Inference Sample Generation (run_inference_sample)

def run_inference_sample(self, stage):
    """Produces a sample in inference mode."""
    if self.last_batch is None:
        return
    inputs, targets, _, labels, wavs, spk_embs, spk_ids = self.last_batch
    text_padded, input_lengths, _, _, _ = inputs

    # Stage 1: Autoregressive mel generation
    mel_out, _, _ = self.hparams.model.infer(
        text_padded[:1], spk_embs[:1], input_lengths[:1]
    )

    # Log mel-spectrogram
    self.hparams.progress_sample_logger.remember(
        inference_mel_out=self._get_spectrogram_sample(mel_out)
    )

    if stage == sb.Stage.VALID:
        # Save input text
        inf_sample_text = os.path.join(
            self.hparams.progress_sample_path,
            str(self.hparams.epoch_counter.current),
            "inf_input_text.txt",
        )
        with open(inf_sample_text, "w", encoding="utf-8") as f:
            f.write(labels[0])

        # Save input audio reference
        torchaudio.save(
            inf_input_audio_path,
            sb.dataio.dataio.read_audio(wavs[0]).unsqueeze(0),
            self.hparams.sample_rate,
        )

        # Stage 2: Vocoder synthesis
        if self.hparams.log_audio_samples:
            waveform_ss = self.vocoder.decode_batch(mel_out)
            torchaudio.save(
                inf_sample_audio_path,
                waveform_ss.squeeze(1).cpu(),
                self.hparams.sample_rate,
            )

Training-Time Audio Monitoring (on_stage_end)

def on_stage_end(self, stage, stage_loss, epoch):
    # Training: Save samples every 10 epochs
    if stage == sb.Stage.TRAIN and (
        self.hparams.epoch_counter.current % 10 == 0
    ):
        _, targets, _, labels, wavs, spk_embs, spk_ids = self.last_batch
        _, mel_out_postnet, _, _, pred_mel_lengths = self.last_preds

        if self.hparams.log_audio_samples:
            waveform_ss = self.vocoder.decode_batch(mel_out_postnet[0])
            torchaudio.save(
                train_sample_audio_path,
                waveform_ss.squeeze(1).cpu(),
                self.hparams.sample_rate,
            )

    # Validation: Run inference and checkpoint
    if stage == sb.Stage.VALID:
        if output_progress_sample:
            self.run_inference_sample(sb.Stage.VALID)
            self.hparams.progress_sample_logger.save(epoch)

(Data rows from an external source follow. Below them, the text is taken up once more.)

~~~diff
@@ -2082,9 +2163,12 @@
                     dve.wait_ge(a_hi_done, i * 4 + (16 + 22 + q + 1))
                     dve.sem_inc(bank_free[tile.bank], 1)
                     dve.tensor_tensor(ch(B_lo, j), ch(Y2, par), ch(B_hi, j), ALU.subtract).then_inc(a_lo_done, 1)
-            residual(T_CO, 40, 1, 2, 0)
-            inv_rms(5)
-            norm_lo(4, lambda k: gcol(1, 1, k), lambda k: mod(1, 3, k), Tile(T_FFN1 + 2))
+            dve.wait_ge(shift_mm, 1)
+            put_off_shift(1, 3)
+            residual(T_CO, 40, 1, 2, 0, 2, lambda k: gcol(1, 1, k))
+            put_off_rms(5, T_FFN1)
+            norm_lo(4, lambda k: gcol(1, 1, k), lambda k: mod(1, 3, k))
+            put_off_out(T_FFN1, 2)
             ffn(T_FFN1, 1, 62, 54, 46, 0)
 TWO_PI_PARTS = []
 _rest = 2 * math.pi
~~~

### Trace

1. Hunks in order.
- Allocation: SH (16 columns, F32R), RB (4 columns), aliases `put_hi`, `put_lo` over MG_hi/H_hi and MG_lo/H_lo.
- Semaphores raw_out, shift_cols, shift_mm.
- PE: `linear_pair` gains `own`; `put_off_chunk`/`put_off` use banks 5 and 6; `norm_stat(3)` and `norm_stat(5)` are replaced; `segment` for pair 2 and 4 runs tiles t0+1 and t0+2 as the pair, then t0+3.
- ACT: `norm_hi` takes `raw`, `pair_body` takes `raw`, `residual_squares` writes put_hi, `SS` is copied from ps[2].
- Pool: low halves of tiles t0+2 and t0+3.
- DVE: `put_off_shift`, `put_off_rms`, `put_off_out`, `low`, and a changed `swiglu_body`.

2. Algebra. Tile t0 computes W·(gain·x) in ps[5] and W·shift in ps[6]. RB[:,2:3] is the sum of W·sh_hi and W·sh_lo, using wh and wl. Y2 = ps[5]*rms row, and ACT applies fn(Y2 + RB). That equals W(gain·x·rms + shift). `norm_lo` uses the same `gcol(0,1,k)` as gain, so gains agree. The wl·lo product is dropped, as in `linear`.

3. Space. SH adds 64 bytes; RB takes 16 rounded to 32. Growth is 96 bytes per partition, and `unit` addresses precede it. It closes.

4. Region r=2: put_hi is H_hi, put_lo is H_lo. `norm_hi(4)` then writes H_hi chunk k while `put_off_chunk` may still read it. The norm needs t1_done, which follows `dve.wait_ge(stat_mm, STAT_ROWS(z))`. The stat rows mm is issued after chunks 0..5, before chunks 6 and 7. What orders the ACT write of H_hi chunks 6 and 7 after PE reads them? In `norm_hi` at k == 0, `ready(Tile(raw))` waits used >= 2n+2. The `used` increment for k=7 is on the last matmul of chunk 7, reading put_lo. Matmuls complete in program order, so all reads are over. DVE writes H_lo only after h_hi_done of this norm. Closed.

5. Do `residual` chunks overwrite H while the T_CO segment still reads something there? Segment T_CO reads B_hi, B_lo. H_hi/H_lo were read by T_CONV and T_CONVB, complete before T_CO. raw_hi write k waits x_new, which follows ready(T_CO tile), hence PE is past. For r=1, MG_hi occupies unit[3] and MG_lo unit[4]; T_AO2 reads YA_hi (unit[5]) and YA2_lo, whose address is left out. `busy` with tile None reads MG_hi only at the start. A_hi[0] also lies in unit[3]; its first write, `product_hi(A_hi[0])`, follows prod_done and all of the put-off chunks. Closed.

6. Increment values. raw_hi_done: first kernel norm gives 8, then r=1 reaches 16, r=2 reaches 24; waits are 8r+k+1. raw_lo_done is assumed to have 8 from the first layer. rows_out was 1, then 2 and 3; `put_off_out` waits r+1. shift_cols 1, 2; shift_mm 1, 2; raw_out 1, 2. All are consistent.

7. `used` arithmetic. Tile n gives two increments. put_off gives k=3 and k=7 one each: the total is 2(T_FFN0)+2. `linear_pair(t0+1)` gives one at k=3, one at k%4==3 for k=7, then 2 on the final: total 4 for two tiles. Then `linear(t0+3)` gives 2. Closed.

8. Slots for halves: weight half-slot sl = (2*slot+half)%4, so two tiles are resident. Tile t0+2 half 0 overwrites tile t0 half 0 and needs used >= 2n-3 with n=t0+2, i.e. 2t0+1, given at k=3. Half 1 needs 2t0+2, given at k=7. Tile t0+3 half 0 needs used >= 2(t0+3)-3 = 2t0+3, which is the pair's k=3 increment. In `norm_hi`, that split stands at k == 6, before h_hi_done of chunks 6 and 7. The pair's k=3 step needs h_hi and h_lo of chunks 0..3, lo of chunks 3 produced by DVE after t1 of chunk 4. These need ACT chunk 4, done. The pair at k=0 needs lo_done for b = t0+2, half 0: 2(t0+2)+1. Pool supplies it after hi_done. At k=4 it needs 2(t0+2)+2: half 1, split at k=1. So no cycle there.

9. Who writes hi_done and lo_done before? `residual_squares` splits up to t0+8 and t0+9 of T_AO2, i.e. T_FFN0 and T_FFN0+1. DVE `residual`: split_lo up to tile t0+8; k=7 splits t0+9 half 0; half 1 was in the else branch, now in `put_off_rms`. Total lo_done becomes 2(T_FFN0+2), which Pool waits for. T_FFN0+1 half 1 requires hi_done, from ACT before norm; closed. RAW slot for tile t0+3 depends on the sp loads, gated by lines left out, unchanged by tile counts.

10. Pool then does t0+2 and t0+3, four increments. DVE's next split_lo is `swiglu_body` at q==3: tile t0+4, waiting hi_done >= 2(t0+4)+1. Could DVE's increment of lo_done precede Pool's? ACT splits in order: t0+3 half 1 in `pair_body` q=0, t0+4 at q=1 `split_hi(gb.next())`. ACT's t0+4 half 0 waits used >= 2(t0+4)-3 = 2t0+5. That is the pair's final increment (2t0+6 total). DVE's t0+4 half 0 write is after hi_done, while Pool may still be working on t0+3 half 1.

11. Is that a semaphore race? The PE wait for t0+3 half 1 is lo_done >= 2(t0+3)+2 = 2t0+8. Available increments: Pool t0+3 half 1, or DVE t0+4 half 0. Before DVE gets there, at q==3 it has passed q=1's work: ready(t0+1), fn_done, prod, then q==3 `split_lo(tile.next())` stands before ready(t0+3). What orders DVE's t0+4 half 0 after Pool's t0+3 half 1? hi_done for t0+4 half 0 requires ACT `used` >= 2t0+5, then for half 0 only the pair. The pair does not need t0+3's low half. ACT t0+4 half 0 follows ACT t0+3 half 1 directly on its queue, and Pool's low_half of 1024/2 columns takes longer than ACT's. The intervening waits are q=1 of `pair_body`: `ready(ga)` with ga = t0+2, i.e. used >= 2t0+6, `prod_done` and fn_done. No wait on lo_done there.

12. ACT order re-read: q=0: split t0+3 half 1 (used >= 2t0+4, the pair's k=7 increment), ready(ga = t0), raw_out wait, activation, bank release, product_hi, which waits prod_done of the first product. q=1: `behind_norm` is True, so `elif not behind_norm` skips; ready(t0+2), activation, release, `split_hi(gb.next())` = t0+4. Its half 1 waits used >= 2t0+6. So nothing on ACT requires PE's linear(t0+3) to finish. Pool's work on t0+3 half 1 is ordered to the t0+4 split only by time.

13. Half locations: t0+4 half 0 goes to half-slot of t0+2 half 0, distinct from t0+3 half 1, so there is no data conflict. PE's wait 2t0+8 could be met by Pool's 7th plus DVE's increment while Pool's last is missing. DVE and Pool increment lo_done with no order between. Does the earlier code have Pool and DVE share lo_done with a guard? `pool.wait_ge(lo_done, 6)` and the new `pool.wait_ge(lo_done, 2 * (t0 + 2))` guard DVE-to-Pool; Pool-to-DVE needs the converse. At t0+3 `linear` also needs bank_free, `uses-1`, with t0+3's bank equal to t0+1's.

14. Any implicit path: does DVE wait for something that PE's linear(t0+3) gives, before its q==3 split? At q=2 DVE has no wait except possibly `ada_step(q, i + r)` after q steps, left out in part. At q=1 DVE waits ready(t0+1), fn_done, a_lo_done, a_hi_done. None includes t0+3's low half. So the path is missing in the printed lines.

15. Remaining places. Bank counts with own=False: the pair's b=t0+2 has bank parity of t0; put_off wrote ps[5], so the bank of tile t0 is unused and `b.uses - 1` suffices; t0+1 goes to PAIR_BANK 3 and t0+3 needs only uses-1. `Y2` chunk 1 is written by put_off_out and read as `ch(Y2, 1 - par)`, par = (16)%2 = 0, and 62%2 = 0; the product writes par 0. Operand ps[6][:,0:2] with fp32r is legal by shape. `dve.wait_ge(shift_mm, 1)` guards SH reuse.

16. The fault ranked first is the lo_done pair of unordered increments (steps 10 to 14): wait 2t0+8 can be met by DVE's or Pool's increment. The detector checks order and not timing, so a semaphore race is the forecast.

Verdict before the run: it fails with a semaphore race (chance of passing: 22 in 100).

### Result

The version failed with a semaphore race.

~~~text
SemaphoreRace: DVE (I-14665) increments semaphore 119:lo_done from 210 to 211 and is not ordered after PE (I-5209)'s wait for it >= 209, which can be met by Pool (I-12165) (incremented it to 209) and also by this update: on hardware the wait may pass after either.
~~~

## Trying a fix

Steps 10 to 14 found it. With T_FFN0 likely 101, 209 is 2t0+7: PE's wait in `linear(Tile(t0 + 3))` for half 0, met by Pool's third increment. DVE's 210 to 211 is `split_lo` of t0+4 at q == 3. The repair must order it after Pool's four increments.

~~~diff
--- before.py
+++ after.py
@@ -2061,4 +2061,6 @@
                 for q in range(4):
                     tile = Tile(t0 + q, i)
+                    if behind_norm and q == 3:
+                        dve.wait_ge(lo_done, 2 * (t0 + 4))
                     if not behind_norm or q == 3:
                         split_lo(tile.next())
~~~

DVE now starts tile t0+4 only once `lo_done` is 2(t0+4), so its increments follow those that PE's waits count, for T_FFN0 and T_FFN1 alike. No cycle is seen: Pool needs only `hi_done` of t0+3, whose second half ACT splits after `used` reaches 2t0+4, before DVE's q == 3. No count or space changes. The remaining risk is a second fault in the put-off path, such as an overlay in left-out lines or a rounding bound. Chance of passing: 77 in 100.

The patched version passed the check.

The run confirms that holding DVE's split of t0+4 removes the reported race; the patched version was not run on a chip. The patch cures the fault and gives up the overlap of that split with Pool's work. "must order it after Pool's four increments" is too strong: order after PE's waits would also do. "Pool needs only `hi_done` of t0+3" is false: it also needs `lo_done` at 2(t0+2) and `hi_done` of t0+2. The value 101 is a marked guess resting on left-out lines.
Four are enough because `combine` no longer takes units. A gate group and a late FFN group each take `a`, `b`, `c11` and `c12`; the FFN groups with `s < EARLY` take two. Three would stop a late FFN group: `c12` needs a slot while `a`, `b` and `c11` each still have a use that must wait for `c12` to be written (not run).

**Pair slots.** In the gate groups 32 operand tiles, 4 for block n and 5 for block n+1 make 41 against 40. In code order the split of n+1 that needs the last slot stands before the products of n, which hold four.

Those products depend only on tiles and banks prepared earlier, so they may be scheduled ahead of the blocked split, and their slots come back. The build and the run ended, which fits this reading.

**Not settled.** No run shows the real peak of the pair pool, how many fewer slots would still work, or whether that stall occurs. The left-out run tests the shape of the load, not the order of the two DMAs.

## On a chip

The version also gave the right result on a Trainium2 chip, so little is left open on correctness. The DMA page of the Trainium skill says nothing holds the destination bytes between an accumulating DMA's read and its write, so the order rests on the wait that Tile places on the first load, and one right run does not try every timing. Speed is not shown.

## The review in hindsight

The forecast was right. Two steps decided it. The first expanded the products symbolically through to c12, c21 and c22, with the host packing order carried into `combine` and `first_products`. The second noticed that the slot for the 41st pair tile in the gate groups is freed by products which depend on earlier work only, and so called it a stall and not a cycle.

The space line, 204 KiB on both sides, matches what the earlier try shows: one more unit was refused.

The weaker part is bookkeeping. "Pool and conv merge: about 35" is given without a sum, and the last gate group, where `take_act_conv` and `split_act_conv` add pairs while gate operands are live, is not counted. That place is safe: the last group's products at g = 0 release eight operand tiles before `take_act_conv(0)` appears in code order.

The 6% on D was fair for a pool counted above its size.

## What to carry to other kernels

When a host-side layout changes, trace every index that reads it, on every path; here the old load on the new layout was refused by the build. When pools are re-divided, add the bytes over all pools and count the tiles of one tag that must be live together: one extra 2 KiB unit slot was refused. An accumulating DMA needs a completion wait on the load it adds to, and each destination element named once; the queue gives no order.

    # Test: Final evaluation
    if stage == sb.Stage.TEST:
        if self.hparams.progress_samples:
            self.run_inference_sample(sb.Stage.TEST)
            self.hparams.progress_sample_logger.save("test")

Two-Stage Pipeline Detail

Stage 1: Tacotron2 Mel Generation

The model.infer() method performs autoregressive decoding:

Takes encoded text text_padded[:1] (first sample from batch)
Takes speaker embedding spk_embs[:1] for voice conditioning
Takes input length input_lengths[:1] for attention dimensioning
Returns a tuple of (mel_out, gate_out, alignments)
The decoder generates frames until the gate prediction exceeds gate_threshold (0.5) or max_decoder_steps (1500) is reached

Stage 2: HiFi-GAN Waveform Synthesis

The vocoder converts the mel-spectrogram to audio:

# mel_out shape: [1, n_mel, T] (80 channels, T frames)
waveform_ss = self.vocoder.decode_batch(mel_out)
# waveform_ss shape: [1, 1, T*hop_length] (mono audio)

The decode_batch method of the HIFIGAN inference class handles weight norm removal and the full generator forward pass internally.

Output Artifacts

For each inference sample, the pipeline saves:

File	Description
`inf_input_text.txt`	The input text transcription
`inf_input_audio.wav`	The ground truth audio from the dataset
`inf_output_audio.wav`	The synthesized audio (mel -> HiFi-GAN)
`train_input_audio.wav`	Training sample ground truth audio
`train_output_audio.wav`	Training sample synthesized audio

Files are organized by epoch under the progress_sample_path directory:

results/tacotron2/1234/samples/
  10/
    train_input_text.txt
    train_input_audio.wav
    train_output_audio.wav
    inf_input_text.txt
    inf_input_audio.wav
    inf_output_audio.wav
  20/
    ...
  test/
    ...

Usage Example

Standalone Inference with Pretrained Models

import torch
import torchaudio
from speechbrain.inference.classifiers import EncoderClassifier
from speechbrain.inference.vocoders import HIFIGAN
from speechbrain.utils.text_to_sequence import text_to_sequence

device = "cuda:0"

# Load speaker encoder
spk_encoder = EncoderClassifier.from_hparams(
    source="speechbrain/spkrec-ecapa-voxceleb",
    savedir="pretrained_models/spk_encoder",
    run_opts={"device": device},
)

# Load vocoder
vocoder = HIFIGAN.from_hparams(
    source="speechbrain/tts-hifigan-libritts-16kHz",
    savedir="pretrained_models/vocoder",
    run_opts={"device": device},
    freeze_params=True,
)

# Extract speaker embedding from reference audio
ref_audio, ref_sr = torchaudio.load("reference_speaker.wav")
if ref_sr != 16000:
    ref_audio = torchaudio.functional.resample(ref_audio, ref_sr, 16000)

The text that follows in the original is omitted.